Required action: Only the lines below between the ones containing "Runs made afterwards" and "(0.9995 to 1.0030).", inclusive, are to be reproduced, each exactly as it stands.

START Recorded data

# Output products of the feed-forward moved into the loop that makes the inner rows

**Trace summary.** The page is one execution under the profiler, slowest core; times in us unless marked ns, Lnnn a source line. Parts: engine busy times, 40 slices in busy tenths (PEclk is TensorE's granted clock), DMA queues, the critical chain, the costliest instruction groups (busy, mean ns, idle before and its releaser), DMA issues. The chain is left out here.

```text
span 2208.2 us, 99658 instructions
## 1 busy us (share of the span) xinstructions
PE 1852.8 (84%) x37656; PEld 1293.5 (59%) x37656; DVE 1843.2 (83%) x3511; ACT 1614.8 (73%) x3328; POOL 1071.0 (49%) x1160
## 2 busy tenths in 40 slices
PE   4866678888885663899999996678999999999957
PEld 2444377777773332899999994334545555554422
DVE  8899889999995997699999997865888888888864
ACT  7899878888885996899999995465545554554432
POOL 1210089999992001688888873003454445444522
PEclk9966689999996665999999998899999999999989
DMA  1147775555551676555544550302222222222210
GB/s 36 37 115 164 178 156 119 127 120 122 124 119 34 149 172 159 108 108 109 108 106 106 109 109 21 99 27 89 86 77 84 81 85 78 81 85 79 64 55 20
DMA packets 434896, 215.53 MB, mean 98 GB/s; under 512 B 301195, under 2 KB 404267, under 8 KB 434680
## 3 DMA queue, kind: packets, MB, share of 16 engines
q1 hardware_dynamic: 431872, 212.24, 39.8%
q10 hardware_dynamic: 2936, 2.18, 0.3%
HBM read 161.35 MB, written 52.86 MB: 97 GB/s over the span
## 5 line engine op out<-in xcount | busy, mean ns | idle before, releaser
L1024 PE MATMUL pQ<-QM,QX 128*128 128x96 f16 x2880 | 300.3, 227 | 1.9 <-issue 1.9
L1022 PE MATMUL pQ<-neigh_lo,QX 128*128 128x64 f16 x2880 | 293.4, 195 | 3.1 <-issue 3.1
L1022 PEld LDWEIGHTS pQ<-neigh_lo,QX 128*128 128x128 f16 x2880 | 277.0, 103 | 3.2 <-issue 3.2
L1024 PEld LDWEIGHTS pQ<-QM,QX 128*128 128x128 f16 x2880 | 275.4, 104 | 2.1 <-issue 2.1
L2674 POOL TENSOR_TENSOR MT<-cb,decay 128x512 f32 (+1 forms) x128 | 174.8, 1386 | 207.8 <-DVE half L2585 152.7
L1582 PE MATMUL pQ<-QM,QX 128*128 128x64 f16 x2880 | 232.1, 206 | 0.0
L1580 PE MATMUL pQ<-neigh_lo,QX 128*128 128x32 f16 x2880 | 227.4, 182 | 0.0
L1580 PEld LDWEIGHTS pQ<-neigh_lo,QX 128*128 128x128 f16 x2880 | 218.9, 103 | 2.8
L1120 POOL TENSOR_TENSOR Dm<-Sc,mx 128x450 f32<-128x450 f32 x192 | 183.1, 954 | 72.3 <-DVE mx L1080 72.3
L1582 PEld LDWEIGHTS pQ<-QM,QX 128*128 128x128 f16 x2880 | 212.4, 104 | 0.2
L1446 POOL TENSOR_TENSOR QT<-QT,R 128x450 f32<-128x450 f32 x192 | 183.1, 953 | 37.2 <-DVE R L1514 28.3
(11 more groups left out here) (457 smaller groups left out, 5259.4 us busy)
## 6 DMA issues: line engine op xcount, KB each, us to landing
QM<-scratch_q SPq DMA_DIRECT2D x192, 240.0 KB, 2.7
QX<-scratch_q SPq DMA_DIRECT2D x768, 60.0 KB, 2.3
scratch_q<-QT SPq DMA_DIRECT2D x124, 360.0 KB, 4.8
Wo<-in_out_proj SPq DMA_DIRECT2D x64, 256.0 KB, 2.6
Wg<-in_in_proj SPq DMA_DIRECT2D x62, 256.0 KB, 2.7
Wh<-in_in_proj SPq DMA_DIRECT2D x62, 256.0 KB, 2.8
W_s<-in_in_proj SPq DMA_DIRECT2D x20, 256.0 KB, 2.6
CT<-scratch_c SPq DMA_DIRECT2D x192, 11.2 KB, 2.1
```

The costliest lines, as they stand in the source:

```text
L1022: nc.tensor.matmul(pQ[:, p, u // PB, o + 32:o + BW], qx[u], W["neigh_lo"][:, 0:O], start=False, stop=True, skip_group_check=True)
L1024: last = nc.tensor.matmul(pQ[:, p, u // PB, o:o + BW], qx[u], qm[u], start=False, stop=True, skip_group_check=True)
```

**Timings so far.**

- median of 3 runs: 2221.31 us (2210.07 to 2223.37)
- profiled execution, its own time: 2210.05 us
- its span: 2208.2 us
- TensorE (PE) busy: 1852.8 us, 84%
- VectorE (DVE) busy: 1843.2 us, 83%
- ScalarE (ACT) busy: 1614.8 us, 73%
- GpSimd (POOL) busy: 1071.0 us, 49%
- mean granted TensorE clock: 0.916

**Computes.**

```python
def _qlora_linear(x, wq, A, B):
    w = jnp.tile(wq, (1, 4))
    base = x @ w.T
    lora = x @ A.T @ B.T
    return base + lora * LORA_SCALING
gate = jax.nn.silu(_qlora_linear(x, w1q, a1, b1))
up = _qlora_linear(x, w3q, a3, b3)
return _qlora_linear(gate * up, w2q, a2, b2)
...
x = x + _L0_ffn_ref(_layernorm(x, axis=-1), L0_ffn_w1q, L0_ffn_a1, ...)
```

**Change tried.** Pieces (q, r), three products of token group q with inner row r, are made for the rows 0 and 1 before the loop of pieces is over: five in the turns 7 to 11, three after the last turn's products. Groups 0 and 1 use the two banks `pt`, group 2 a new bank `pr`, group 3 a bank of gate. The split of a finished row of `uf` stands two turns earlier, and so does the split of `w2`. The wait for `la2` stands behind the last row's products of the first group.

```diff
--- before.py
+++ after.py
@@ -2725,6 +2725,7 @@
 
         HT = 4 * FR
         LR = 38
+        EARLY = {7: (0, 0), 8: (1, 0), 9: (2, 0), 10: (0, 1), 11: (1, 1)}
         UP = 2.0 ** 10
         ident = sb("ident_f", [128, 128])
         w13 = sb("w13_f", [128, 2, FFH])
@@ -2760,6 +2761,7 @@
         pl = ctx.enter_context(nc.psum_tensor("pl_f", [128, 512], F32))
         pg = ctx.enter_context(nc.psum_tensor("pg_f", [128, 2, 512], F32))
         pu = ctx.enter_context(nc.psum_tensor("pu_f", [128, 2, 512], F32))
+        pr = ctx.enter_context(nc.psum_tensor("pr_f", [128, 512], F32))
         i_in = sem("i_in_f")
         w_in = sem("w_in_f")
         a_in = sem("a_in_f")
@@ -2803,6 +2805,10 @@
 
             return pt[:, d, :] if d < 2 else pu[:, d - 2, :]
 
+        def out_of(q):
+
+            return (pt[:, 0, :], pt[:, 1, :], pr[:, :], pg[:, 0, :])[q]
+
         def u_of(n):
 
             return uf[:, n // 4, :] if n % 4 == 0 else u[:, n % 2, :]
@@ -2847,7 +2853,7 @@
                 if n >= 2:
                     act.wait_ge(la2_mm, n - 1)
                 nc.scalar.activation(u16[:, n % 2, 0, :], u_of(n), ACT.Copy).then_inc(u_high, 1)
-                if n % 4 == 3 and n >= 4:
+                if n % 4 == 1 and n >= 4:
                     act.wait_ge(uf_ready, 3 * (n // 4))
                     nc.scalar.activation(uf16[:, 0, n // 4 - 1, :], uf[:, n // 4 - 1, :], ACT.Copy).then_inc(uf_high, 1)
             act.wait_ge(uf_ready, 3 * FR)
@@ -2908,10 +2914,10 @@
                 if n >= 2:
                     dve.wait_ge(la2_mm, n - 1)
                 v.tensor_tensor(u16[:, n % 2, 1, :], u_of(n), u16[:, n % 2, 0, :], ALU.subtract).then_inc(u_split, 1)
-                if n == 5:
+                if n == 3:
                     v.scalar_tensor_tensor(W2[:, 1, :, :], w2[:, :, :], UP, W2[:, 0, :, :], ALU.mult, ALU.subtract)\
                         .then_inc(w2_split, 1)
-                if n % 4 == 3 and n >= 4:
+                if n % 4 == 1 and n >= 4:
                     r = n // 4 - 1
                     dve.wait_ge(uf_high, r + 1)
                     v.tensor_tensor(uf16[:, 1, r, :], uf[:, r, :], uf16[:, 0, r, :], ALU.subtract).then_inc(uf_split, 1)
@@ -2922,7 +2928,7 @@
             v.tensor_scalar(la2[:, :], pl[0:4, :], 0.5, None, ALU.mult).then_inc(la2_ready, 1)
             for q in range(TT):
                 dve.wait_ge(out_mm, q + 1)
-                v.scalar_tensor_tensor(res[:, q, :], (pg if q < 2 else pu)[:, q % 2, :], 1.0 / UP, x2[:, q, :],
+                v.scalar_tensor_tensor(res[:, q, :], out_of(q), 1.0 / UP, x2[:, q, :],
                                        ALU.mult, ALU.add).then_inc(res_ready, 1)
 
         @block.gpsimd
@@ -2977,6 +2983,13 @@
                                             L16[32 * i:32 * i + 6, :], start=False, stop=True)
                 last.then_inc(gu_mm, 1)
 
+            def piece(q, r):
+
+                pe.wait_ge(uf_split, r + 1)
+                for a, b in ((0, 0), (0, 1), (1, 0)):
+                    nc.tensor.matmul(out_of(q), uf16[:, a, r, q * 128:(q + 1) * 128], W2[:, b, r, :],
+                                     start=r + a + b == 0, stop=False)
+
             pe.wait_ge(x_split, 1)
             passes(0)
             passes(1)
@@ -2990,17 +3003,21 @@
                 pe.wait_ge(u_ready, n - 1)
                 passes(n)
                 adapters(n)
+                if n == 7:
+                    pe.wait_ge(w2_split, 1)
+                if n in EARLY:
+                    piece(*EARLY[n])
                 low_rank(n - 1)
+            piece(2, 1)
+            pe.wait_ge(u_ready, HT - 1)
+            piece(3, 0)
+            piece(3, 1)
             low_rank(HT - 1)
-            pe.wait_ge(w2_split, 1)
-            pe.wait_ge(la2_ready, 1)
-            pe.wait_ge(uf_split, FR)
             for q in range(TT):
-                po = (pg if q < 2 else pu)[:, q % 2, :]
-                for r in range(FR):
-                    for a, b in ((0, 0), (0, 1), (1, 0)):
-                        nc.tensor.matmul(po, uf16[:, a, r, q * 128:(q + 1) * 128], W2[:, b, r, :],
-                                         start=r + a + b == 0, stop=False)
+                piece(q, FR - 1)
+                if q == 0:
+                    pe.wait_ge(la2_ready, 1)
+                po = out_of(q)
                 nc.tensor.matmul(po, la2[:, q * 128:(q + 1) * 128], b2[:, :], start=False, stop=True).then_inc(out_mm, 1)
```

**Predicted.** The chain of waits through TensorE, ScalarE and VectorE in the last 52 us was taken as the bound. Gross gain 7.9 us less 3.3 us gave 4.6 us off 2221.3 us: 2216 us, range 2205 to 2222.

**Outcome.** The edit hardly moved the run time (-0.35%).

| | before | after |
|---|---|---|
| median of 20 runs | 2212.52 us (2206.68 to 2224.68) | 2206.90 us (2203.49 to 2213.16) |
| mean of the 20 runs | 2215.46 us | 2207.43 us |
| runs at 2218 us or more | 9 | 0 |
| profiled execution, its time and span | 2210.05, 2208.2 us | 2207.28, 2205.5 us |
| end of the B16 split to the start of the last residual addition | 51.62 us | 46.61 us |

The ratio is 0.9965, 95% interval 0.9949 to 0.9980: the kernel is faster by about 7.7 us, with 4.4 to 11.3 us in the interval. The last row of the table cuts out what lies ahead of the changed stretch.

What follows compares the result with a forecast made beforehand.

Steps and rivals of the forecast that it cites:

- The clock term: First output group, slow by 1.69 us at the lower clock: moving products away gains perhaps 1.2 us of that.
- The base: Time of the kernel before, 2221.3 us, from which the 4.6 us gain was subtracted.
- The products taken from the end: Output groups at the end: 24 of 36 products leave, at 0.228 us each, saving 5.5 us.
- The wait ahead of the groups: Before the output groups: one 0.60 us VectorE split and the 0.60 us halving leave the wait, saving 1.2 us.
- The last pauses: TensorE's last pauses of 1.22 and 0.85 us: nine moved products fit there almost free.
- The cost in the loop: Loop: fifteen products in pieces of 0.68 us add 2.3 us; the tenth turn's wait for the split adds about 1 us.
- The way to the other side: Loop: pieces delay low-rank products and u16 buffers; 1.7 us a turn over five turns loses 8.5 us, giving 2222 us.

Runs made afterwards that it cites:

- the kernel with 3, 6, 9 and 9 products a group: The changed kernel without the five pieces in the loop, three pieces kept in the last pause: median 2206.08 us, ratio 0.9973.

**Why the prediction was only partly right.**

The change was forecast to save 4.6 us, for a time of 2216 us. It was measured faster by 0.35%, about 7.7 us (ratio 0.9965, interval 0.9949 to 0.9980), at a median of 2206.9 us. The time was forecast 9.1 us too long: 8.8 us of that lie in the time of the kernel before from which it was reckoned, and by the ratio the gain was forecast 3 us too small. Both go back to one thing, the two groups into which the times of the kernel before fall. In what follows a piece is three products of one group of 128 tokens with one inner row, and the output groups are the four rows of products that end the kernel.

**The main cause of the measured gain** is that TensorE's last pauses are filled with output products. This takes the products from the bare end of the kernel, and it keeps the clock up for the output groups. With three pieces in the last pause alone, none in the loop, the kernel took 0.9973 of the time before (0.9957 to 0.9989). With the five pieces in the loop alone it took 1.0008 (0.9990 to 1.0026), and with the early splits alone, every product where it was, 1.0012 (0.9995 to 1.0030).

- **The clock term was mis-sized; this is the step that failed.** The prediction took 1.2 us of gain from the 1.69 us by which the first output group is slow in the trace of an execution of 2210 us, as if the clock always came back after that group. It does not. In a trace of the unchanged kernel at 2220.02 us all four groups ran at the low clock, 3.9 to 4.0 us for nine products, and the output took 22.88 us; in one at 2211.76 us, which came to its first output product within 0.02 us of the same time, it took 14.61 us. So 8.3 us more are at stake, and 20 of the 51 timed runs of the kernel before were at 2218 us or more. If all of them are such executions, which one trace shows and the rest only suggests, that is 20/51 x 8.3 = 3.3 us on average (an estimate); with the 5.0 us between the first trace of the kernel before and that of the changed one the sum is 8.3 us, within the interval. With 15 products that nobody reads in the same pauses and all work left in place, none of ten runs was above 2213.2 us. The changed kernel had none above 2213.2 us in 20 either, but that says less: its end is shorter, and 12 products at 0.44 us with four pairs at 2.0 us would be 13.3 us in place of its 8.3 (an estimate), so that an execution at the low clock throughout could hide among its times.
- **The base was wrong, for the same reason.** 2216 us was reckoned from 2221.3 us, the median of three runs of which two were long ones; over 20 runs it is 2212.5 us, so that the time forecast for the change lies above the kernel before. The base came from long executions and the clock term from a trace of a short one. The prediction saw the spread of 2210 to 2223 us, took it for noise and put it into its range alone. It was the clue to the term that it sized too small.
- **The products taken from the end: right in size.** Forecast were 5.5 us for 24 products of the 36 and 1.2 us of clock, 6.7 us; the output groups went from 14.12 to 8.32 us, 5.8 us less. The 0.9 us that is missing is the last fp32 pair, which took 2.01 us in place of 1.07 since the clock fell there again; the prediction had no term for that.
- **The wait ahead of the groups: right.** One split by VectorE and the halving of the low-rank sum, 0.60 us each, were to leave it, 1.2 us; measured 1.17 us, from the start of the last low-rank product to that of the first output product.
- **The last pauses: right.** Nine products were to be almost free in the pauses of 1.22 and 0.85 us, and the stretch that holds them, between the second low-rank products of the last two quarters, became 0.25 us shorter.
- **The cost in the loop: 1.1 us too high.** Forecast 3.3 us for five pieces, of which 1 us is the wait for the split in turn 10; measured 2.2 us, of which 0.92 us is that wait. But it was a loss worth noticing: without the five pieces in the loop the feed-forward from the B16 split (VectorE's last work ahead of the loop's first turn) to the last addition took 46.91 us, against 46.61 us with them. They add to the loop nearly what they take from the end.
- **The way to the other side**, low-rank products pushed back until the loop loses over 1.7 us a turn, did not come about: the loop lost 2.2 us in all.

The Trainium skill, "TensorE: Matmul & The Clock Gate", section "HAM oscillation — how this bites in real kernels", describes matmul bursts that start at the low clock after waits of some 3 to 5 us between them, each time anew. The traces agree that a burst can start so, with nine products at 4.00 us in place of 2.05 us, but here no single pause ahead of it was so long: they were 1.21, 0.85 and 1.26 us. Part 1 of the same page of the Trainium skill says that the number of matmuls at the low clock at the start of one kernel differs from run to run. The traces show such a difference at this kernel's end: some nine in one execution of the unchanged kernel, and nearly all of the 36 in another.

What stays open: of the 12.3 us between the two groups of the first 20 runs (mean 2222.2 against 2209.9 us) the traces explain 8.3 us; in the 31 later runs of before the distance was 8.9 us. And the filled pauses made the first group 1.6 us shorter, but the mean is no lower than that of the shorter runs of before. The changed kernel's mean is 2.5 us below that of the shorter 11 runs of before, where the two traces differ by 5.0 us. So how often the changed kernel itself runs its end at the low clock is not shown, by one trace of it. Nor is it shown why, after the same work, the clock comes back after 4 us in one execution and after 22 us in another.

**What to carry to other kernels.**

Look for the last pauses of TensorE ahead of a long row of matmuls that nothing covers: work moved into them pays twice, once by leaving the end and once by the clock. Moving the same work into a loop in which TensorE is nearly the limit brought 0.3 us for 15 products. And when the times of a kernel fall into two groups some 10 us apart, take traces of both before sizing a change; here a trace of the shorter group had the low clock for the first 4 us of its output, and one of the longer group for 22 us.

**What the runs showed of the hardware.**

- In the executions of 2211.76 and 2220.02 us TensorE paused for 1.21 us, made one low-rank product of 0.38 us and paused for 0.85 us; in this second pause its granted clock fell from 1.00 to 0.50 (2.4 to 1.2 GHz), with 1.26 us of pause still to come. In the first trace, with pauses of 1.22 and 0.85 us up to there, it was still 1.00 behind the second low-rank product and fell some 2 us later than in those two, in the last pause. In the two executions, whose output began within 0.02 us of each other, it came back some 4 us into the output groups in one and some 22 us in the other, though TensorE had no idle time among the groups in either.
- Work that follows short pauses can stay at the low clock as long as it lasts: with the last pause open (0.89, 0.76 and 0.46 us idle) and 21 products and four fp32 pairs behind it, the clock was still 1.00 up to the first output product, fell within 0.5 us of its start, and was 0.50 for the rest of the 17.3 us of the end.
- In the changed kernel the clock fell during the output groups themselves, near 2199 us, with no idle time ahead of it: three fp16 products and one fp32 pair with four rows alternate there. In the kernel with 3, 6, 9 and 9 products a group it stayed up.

END Recorded data

Output of the task:
Runs made afterwards that it cites:

- the kernel with 3, 6, 9 and 9 products a group: The changed kernel without the five pieces in the loop, three pieces kept in the last pause: median 2206.08 us, ratio 0.9973.

**Why the prediction was only partly right.**

The change was forecast to save 4.6 us, for a time of 2216 us. It was measured faster by 0.35%, about 7.7 us (ratio 0.9965, interval 0.9949 to 0.9980), at a median of 2206.9 us. The time was forecast 9.1 us too long: 8.8 us of that lie in the time of the kernel before from which it was reckoned, and by the ratio the gain was forecast 3 us too small. Both go back to one thing, the two groups into which the times of the kernel before fall. In what follows a piece is three products of one group of 128 tokens with one inner row, and the output groups are the four rows of products that end the kernel.

**The main cause of the measured gain** is that TensorE's last pauses are filled with output products. This takes the products from the bare end of the kernel, and it keeps the clock up for the output groups. With three pieces in the last pause alone, none in the loop, the kernel took 0.9973 of the time before (0.9957 to 0.9989). With the five pieces in the loop alone it took 1.0008 (0.9990 to 1.0026), and with the early splits alone, every product where it was, 1.0012 (0.9995 to 1.0030).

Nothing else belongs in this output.